GitHub now recommends that you use a newer cryptographic standard (such as EdDSA variant algorithm Ed25519),
so please be sure to specify it using the -t
flag as shown below.
It will also prompt you to answer a few questions -
e.g. where to save the keys on your machine and a passphrase to use to protect your private key.
Pressing ‘Enter’ on these prompts will get ssh-keygen
to use the default key location (within
.ssh
folder in your home directory)
and set the passphrase to empty.
$ ssh-keygen -t ed25519 -C "your-github-email@example.com"
Generating public/private ed25519 key pair.
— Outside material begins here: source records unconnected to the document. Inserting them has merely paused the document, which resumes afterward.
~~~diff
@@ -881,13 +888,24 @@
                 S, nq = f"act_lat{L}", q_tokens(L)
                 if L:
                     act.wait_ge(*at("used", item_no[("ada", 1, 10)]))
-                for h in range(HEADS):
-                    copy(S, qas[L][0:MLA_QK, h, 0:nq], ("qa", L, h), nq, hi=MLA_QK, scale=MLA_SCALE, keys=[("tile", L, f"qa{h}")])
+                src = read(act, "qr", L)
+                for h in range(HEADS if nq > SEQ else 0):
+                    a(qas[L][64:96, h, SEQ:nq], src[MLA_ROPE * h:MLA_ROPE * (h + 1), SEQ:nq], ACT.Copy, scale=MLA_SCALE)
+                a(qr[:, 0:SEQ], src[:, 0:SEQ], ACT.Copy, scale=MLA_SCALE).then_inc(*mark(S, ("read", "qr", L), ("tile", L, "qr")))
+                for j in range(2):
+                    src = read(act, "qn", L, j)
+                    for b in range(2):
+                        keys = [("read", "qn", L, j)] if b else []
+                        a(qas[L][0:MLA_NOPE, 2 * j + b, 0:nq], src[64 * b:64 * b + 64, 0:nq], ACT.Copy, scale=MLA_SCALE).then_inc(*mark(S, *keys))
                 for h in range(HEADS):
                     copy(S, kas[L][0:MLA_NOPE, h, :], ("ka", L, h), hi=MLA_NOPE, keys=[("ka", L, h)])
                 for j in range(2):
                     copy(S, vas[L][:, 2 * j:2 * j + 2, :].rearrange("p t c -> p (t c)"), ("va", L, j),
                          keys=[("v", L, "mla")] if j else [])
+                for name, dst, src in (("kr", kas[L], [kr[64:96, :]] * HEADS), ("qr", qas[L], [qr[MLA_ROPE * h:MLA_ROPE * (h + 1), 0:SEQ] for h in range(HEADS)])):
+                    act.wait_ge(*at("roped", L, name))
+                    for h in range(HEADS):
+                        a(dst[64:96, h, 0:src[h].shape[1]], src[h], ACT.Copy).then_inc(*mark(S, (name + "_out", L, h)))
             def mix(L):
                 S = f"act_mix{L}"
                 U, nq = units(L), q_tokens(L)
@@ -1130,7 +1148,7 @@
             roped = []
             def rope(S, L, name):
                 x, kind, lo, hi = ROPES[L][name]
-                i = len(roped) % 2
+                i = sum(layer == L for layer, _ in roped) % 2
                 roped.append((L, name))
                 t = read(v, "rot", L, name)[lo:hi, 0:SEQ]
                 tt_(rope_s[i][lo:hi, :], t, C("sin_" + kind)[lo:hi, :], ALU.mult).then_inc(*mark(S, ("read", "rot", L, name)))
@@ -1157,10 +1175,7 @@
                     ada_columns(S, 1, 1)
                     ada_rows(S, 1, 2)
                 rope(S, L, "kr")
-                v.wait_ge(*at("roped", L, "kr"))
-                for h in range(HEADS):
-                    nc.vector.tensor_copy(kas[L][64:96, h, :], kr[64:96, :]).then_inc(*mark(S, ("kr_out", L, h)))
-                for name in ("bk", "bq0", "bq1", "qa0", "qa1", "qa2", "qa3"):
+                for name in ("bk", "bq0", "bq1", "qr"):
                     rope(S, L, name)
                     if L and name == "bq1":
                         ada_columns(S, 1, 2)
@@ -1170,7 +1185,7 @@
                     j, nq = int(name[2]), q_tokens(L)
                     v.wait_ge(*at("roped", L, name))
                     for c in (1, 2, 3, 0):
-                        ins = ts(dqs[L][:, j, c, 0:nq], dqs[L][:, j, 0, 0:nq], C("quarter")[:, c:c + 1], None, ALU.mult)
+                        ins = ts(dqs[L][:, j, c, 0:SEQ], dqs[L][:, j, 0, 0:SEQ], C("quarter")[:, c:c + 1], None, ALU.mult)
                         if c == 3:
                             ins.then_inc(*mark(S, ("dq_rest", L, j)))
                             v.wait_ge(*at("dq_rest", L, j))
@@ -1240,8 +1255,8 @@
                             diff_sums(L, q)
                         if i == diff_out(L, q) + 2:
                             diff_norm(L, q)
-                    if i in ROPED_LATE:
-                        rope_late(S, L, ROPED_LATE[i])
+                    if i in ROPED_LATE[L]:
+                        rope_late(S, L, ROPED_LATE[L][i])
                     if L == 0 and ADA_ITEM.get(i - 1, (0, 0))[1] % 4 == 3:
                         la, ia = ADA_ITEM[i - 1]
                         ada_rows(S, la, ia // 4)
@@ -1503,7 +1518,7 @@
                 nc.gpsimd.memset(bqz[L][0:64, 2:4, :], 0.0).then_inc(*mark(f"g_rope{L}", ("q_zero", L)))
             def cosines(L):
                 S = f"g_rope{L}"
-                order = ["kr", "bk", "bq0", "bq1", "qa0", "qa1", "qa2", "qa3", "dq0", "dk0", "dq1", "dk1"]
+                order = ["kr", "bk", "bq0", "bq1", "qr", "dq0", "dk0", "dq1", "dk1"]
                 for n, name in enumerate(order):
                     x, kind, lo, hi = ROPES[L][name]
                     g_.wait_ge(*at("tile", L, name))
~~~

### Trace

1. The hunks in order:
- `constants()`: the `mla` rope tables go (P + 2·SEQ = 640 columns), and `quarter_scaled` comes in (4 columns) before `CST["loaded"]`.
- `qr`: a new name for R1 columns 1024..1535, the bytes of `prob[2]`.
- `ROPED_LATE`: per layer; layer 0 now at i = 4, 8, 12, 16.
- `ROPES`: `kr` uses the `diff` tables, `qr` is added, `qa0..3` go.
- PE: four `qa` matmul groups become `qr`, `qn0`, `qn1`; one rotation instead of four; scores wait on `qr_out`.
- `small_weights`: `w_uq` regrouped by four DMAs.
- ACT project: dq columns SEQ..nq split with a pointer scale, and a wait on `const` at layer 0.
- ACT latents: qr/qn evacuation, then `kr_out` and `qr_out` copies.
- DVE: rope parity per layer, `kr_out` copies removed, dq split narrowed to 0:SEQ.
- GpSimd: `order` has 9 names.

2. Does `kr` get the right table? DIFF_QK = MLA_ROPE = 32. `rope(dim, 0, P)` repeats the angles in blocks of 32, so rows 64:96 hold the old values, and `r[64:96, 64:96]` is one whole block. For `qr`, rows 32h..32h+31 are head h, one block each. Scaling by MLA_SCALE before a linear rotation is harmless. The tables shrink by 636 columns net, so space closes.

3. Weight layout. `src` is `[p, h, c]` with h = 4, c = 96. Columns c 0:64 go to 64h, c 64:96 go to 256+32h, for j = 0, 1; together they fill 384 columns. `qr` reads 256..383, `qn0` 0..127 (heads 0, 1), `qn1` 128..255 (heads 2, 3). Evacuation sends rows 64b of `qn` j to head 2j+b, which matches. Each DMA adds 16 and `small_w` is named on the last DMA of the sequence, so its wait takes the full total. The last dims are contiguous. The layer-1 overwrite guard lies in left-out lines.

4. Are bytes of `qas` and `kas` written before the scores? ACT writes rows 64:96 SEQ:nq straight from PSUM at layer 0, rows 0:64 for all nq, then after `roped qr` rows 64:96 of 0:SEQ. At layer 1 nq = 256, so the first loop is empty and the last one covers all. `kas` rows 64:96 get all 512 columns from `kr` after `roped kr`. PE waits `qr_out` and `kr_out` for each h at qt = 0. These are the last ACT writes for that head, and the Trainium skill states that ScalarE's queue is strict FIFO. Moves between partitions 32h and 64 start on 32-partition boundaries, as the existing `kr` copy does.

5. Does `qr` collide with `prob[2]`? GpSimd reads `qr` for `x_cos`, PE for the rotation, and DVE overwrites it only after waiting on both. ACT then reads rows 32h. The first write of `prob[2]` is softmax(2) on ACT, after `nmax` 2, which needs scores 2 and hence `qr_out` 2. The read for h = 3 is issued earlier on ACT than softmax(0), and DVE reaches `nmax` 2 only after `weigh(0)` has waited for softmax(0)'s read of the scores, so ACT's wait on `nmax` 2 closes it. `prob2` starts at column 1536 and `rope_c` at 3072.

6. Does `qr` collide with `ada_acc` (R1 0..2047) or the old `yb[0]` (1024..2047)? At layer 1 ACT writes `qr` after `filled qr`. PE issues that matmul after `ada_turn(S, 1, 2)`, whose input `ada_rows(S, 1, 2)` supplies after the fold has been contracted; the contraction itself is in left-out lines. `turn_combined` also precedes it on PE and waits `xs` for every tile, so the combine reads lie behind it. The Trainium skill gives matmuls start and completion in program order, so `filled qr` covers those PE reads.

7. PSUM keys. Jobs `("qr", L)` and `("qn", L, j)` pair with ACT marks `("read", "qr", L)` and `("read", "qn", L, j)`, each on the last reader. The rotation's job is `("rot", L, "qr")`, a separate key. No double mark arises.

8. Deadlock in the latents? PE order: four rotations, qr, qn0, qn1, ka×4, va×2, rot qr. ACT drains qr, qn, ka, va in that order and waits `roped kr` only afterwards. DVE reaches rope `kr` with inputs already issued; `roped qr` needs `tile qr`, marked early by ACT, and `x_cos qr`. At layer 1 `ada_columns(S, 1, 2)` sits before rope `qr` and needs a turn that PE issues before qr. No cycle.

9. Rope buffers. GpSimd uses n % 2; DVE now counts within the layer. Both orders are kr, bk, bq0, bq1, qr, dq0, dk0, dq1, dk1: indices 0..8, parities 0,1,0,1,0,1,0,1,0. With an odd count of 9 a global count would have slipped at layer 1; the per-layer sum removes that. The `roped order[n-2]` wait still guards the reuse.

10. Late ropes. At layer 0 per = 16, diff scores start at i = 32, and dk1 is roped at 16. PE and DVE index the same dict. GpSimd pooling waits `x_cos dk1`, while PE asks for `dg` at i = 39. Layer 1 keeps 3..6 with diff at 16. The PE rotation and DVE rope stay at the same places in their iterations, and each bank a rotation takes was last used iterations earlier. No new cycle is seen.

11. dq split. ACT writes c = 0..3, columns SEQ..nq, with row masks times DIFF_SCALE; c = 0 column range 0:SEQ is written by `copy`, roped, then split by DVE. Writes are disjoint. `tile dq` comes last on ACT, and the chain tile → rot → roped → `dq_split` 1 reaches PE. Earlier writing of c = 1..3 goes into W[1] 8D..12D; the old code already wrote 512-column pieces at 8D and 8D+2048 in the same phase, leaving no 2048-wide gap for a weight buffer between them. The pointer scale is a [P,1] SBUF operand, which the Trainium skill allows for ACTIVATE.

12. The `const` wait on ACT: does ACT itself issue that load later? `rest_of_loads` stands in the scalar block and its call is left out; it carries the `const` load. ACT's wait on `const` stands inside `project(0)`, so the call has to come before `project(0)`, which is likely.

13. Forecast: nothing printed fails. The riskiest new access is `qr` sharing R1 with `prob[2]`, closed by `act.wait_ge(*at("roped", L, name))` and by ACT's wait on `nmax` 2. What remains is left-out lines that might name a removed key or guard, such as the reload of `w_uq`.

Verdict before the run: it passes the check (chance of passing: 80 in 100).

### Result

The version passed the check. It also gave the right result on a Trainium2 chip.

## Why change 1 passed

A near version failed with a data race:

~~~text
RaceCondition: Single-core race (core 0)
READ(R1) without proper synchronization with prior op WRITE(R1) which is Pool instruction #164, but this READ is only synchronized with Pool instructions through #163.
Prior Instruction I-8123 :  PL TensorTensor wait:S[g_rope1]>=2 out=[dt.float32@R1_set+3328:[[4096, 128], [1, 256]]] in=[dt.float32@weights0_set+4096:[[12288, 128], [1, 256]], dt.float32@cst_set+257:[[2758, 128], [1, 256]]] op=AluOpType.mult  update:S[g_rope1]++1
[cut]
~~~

Enter file in which to save the key (/Users/<YOUR_USERNAME>/.ssh/id_ed25519):
Enter passphrase (empty for no passphrase):
Enter same passphrase again:
Your identification has been saved in /Users/<YOUR_USERNAME>/.ssh/id_ed25519
Your public key has been saved in /Users/<YOUR_USERNAME>/.ssh/id_ed25519.pub
The key fingerprint is:
SHA256:qjhN/iO42nnYmlpink2UTzaJpP8084yx6L2iQkVKdHk your-github-email@example.com
The key's randomart image is:
+--[ED25519 256]--+
|.. .. |
| ..o A |
|. o.. |
| .o.o . |
| ..+ = B |
| .o = .. |
|o..X *. |
|++B=@.X |
|+*XOoOo+ |
+----[SHA256]-----+
Next, you need to copy your public key (not your private key - this is important!) over to
your GitHub account. The ssh-keygen
command above will let you know where your public key is saved (the file should have the
extension “.pub”), and you can get its contents (e.g. on a Mac OS system) as follows:
$ cat /Users/<YOUR_USERNAME>/.ssh/id_ed25519.pub
ssh-ed25519 AABAC3NzaC1lZDI1NTE5AAAAICWGVRsl/pZsxx85QHLwSgJWyfMB1L8RCkEvYNkP4mZC your-github-email@example.com
Copy the line of output that starts with “ssh-ed25519” and ends with your email address (it may start with a different algorithm name based on which one you used to generate the key pair and it may have gone over multiple lines if your command line window is not wide enough).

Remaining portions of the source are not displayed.